Back in 2007, PG&E hired a low-key outsider, Ed Salas, to help assess the risks it faced.
Although he lacked engineering experience, Salas had a background evaluating corporate risks in the telecommunications industry. When he got to the utility, Salas soon realized the enormity of his task.
In the notes he took while being briefed on how it was assessing risks, he said it was clear "almost everything [was] broken” at the company and cited an immediate “need to triage.”
U.S. & World
Stories that affect your life across the U.S. and around the world.
Salas testified at a civil deposition in 2012 that he decided rather than look at everything, he would focus on the most dramatic risks the company faced. He assembled a team and began to brief the company's highest executives, culminating with his system-wide "enterprise risk management" report in July 2010.
As a senior vice president, Salas was the designated “risk owner,” responsible for making sure the company made the changes needed to avoid catastrophes. One risk he identified was an unexpected pressure surge on one of PG&E's aging gas lines. It posed the risk, according to internal assessment obtained by NBC Bay Area’s Investigative Unit, of a massive explosion that would cost $500 million. The company gas records were shoddy, he warned, and it was simply ill-equipped to assist emergency crews in responding to such a disaster.
Just two months later, one of those lines in San Bruno exploded – an incident that cost $500 million in civil settlements alone, with a $1.6 billion regulatory penalty and a scathing NTSB report that cited the company's faulty records and inept emergency response, noting it took some 90 minutes for crews to finally shut off the gas.

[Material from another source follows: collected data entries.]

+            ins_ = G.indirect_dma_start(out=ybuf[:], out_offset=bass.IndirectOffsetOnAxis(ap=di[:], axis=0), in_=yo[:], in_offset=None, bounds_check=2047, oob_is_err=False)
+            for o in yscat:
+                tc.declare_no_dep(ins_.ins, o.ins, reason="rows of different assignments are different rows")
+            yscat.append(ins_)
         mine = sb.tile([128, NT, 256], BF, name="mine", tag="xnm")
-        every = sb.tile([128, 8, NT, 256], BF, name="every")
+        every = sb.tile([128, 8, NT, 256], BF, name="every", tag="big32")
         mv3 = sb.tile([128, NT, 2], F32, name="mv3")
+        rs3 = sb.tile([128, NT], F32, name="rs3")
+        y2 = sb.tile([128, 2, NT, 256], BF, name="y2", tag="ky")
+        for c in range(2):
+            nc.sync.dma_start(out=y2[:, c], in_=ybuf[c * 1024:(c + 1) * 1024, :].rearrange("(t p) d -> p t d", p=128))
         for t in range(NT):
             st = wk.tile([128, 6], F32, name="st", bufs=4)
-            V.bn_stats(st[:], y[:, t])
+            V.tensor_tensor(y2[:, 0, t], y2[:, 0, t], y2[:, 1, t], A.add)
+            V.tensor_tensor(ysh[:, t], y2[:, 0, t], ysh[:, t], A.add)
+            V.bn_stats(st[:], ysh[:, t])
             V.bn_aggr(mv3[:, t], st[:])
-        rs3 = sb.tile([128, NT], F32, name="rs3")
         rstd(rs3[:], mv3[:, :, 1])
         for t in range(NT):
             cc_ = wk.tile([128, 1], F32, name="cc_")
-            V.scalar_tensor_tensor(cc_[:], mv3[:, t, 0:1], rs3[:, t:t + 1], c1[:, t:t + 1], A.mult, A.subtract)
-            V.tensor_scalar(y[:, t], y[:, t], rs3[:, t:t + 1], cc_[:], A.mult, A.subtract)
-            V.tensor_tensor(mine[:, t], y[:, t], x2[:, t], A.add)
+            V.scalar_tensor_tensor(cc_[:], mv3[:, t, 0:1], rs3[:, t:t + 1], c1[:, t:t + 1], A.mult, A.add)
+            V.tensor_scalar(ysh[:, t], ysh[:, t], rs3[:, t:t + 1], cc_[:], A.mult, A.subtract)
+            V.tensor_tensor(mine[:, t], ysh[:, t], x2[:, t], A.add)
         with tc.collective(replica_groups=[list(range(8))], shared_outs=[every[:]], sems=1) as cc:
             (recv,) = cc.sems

But that was not the only disaster Salas had warned about.
In the stilted, unemotional language of his section dealing with its high voltage transmission network, Salas identified a potential catastrophic risk of “fires caused by aged equipment failure that PG&E had not taken timely action to replace.”
Eight years later, the prophesy came true with the most destructive wildfire in state history, the Camp fire that devoured the town of Paradise and left 85 dead.

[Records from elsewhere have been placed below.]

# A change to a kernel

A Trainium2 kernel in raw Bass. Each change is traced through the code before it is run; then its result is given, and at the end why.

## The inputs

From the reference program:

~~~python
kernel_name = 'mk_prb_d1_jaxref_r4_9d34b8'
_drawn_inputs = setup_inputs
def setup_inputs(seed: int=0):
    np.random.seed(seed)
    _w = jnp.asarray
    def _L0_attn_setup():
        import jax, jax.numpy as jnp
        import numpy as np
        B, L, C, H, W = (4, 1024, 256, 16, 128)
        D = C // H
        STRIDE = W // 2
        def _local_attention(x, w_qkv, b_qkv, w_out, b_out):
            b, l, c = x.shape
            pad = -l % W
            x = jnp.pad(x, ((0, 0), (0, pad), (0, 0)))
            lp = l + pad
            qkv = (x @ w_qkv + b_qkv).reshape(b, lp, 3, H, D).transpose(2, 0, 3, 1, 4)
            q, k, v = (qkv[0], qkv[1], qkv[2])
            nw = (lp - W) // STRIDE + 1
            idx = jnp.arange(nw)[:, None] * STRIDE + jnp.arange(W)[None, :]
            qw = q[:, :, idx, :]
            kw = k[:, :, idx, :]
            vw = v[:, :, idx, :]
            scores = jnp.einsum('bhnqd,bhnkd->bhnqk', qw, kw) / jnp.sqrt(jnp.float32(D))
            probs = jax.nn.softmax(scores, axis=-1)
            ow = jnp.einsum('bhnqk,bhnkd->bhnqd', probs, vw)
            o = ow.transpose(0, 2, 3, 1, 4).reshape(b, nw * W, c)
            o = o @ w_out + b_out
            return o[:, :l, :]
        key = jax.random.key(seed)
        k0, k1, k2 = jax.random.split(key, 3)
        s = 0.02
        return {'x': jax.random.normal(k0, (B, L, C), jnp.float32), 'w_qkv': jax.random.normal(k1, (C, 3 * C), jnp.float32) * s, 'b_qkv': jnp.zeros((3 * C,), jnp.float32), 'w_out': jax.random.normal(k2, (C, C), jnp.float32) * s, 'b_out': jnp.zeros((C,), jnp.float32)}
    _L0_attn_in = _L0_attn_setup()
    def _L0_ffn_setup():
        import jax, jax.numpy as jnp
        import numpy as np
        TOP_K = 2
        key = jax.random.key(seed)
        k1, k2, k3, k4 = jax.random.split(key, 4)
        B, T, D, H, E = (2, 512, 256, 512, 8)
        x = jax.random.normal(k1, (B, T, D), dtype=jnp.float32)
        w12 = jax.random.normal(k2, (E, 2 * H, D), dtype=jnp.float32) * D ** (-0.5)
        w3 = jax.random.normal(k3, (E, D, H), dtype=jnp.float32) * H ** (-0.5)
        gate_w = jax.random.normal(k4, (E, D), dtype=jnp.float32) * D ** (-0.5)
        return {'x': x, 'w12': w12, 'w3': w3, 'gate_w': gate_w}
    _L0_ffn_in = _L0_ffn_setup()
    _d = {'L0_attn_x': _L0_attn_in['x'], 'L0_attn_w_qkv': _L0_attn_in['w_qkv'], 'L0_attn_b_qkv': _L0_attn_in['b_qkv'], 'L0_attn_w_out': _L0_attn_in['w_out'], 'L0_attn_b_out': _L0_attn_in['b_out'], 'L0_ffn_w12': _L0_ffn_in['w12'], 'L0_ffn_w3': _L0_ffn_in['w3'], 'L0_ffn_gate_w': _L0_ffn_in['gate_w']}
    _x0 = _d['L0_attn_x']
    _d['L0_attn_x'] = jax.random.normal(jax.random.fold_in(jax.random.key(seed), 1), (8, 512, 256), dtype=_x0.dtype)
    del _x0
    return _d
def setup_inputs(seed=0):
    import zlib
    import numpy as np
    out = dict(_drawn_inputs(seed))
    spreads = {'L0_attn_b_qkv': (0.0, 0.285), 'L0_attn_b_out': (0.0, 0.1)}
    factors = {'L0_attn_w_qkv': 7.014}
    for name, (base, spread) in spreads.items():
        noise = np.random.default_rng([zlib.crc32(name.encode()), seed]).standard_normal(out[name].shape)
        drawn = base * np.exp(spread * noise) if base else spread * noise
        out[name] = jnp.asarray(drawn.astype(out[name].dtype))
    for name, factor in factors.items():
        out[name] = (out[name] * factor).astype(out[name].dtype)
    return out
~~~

The origin has been traced to an aging hook on a nearly 100-year-old transmission tower that PG&E hadn't rigorously inspected for more than a decade. Just like Salas had predicted in his report.
“It was a terrible risk,” said Robert Cagen, a retired attorney for the state’s Public Utilities Commission. “They should have heeded their own warning, and they did not.”

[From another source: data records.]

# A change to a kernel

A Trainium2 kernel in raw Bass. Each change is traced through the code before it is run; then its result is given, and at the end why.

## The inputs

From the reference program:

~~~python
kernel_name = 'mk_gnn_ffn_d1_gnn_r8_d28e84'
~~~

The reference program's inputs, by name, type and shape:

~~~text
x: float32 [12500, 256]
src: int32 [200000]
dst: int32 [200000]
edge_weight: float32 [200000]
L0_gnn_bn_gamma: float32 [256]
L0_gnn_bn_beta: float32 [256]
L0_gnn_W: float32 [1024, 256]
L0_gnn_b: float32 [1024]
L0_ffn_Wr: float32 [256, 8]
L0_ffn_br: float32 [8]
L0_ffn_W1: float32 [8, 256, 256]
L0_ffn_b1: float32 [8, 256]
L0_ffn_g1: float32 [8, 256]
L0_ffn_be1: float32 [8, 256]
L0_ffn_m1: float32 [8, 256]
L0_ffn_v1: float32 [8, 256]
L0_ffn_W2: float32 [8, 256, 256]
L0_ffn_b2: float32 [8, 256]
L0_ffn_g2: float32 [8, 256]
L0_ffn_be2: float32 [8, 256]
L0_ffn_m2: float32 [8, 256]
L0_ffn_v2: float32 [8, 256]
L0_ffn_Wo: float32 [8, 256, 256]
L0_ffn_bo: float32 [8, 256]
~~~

As Salas left the company, he said he wrote top management in frustration. He recalled in a deposition in 2012 that he felt like a “permanently disabled wounded soldier” who was scapegoated for having identified problems the company still faced. "I played a crucial role in identifying several of these problems and have made strong recommendations on how they can and should be addressed,” he said in his emailed letter to then CEO Peter Darbee and President Chris Johns. Both soon were out of the company as well.
In a chart, Salas and the team warned the executives that the company was “weak” in key areas of its transmission system.
Like not replacing aging cables that can easily spark wildfires. Also, the company was weak in doing the detailed material reports and engineering analyses needed to learn lessons that could stave off disasters.
One of the executives who stayed on with the company from that time was Geisha Williams, who was CEO during the Camp fire.
The same year Salas briefed top executives of the doomsday scenarios -- a consultant with Quanta, an outside engineering firm, urged comprehensive climbing inspections to assess the state of its oldest transmission towers.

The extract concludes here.